How different, she thought, to the desk in her office at home with its clunky, antediluvian computer that hissed and wheezed and made hard work of all but the most simple word processing tasks; the piles of unkempt, dog-eared paperwork that never seemed to reduce in size no matter how many hours she put in trying to clear them; the cracked plastic telephone with the answer phone that refused to record messages; and Amy’s headless teddy bear, that was renting space on the desktop while it waited for emergency surgery.
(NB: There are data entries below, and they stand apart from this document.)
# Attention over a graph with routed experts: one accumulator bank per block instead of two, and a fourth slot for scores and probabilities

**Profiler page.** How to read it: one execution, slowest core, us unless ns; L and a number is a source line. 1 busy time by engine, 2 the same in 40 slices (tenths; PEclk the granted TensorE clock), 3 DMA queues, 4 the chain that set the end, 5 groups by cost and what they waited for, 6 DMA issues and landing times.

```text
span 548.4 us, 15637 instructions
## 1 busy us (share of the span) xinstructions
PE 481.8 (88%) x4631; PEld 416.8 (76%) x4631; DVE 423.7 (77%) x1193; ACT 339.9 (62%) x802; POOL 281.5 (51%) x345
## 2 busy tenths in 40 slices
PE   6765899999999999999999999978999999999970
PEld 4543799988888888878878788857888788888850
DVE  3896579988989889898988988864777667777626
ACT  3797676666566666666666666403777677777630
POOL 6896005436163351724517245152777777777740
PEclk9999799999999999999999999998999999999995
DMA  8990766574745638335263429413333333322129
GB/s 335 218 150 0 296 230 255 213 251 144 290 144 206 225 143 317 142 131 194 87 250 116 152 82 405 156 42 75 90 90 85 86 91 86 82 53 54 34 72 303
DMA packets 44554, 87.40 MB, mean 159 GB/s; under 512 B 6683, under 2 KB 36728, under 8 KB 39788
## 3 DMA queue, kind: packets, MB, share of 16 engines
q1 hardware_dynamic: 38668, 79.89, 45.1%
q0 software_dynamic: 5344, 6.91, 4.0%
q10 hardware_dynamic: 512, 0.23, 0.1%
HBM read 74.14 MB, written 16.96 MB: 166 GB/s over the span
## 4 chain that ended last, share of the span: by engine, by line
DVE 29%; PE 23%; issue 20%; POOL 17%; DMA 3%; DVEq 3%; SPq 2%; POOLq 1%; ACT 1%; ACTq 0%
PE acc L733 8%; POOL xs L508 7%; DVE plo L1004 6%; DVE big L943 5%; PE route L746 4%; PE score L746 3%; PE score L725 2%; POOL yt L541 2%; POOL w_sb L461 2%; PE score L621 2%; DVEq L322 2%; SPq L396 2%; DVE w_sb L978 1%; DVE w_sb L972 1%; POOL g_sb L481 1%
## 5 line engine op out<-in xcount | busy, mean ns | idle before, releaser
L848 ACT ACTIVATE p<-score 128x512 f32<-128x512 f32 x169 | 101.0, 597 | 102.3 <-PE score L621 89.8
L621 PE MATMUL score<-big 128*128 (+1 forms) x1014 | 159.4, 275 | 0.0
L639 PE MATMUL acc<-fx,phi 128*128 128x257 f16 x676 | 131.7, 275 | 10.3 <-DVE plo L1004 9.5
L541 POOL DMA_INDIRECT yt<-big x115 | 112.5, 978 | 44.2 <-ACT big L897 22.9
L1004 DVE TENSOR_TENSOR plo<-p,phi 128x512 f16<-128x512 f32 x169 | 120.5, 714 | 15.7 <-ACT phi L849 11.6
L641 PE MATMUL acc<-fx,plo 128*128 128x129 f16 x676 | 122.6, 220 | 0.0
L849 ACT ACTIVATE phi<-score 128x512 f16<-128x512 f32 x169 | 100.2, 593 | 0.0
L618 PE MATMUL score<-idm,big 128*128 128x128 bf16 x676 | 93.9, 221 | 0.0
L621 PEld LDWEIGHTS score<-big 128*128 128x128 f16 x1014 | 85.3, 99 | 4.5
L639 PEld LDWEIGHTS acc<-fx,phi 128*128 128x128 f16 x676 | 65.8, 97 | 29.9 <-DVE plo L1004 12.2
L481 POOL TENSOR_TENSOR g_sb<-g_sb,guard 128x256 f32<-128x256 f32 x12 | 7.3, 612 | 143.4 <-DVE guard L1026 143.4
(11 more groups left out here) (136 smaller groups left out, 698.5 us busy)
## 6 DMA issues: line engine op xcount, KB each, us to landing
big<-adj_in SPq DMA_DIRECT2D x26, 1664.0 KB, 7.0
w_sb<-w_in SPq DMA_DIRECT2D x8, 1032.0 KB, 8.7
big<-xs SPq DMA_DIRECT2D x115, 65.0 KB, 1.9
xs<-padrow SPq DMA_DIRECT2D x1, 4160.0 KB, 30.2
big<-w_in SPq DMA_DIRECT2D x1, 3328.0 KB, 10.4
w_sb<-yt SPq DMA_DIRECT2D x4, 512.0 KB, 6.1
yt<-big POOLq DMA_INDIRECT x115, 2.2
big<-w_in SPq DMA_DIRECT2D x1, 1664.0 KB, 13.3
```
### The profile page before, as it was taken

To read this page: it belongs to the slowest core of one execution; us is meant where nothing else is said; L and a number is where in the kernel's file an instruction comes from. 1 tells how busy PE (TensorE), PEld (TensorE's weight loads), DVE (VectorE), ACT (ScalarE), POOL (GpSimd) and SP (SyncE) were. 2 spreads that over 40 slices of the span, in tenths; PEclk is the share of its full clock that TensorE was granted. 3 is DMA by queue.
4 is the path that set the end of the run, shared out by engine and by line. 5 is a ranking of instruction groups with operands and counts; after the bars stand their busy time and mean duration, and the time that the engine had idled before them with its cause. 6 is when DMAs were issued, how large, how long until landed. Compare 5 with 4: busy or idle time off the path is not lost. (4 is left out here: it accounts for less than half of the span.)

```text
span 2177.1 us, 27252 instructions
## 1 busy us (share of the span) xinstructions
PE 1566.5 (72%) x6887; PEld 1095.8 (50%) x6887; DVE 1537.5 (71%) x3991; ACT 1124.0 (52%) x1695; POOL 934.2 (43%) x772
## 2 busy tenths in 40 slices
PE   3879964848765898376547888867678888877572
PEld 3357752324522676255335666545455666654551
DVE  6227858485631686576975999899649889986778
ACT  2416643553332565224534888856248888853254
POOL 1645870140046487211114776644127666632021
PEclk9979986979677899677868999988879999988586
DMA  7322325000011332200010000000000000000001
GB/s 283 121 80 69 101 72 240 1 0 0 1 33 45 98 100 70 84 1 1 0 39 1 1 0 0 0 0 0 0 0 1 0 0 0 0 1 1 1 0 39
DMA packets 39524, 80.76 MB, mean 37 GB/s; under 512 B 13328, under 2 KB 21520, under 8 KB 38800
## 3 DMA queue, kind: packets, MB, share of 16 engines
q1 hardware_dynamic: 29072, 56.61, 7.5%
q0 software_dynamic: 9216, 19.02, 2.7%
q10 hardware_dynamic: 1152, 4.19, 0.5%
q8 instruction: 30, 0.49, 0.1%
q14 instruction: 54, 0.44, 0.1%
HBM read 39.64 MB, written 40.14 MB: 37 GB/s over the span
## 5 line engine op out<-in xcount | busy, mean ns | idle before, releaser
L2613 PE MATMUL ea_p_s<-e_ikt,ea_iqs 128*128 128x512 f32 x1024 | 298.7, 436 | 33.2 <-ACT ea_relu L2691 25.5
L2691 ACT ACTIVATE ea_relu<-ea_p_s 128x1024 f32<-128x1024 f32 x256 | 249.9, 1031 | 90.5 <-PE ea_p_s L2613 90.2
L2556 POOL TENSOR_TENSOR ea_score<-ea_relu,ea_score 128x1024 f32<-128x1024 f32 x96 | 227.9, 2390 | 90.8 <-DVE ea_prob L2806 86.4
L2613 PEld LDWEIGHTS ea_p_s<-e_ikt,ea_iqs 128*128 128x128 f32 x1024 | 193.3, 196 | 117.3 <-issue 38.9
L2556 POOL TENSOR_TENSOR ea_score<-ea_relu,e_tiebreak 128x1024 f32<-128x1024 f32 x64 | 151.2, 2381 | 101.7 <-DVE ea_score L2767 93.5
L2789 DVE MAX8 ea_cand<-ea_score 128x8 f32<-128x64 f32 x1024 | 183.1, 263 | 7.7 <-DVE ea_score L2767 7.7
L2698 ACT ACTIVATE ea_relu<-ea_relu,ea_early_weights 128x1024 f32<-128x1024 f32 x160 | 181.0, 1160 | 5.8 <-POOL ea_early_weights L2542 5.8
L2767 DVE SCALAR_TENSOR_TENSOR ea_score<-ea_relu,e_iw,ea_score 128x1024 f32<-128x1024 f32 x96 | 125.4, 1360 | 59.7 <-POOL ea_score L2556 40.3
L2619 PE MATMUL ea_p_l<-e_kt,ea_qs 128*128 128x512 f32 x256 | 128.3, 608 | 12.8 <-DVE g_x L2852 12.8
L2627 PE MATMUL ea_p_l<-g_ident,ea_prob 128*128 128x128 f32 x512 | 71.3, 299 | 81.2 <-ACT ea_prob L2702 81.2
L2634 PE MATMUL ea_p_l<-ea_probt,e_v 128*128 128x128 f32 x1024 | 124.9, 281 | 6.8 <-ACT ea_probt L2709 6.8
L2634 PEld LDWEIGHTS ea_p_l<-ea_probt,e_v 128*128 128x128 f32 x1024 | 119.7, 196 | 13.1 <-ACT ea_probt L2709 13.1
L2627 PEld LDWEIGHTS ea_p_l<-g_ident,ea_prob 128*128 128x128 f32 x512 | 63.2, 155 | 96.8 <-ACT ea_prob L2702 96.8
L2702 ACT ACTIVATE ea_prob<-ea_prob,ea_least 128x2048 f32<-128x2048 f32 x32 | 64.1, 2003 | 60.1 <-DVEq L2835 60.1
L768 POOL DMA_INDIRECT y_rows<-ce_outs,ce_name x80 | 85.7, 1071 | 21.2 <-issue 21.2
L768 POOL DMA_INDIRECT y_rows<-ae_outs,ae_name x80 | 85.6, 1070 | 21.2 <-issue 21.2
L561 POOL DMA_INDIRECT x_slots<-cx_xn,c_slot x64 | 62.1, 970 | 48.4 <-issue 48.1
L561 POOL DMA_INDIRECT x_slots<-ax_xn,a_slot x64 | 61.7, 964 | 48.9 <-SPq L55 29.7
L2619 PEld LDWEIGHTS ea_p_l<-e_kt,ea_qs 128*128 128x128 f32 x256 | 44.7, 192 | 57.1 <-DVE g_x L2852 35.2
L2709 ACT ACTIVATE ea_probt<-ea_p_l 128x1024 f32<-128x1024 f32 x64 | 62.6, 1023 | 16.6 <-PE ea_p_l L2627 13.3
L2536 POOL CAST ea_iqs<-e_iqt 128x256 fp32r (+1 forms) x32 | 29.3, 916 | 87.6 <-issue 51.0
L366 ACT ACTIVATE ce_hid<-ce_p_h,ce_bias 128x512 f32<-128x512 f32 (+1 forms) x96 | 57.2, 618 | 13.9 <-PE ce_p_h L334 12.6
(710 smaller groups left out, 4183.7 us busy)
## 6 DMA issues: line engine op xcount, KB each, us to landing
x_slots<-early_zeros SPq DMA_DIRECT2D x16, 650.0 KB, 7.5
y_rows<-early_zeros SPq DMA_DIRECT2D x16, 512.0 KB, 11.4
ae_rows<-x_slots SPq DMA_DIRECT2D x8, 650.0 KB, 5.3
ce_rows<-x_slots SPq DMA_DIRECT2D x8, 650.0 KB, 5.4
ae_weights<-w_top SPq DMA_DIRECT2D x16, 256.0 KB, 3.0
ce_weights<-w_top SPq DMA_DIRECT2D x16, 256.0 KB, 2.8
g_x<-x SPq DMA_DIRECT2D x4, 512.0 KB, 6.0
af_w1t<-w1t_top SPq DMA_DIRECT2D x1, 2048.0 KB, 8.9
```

There was nothing pristine about the surface of her desk, marked as it was with sticky rings from a succession of coffee cups, and the dark brown burns from neglected cigarettes that had tumbled from the permanently overflowing ashtray.

Simon Crozier leaned back in his plush leather chair and stared at her over the top of his half rims. ‘I’m sorry to drag you in on your day off, Jane. I hope you had nothing important planned.’

‘It’s okay. Gemma’s at school and David’s at home today, so he can take care of Amy,’ she said with a smile, but actually it wasn’t okay — it wasn’t okay at all. David had purposely taken the day off so they could be together. They’d arranged to drop Amy off with Jane’s mother and then come up to town.

The plan was to go to the Tate Gallery to see the Turner exhibition, and then to go on to Clerkenwell for something to eat at one of their favorite restaurants. Jane’s mother had agreed to pick up Gemma from school and have the girls overnight, to give them some much needed time together. It was so long since it had been just the two of them for any length of time that tiny cracks were beginning to show in the marriage. Nothing too serious, not divorce material yet, but given time and left unchecked, the cracks would turn into fissures and then into bloody great canyons that would be impossible to bridge. She’d seen it happen to other couples, friends of theirs whose romance had turned sour and whose marriages had become battlegrounds on which to mount a daily fight to the death. She didn’t want things to get to that pitch, so she’d planned a quiet day together, to help heal the cracks, and to soothe the real, or imagined, grievances and slights that two busy working people with hectic lives and two delightful but demanding daughters, allow to mar an otherwise solid marriage.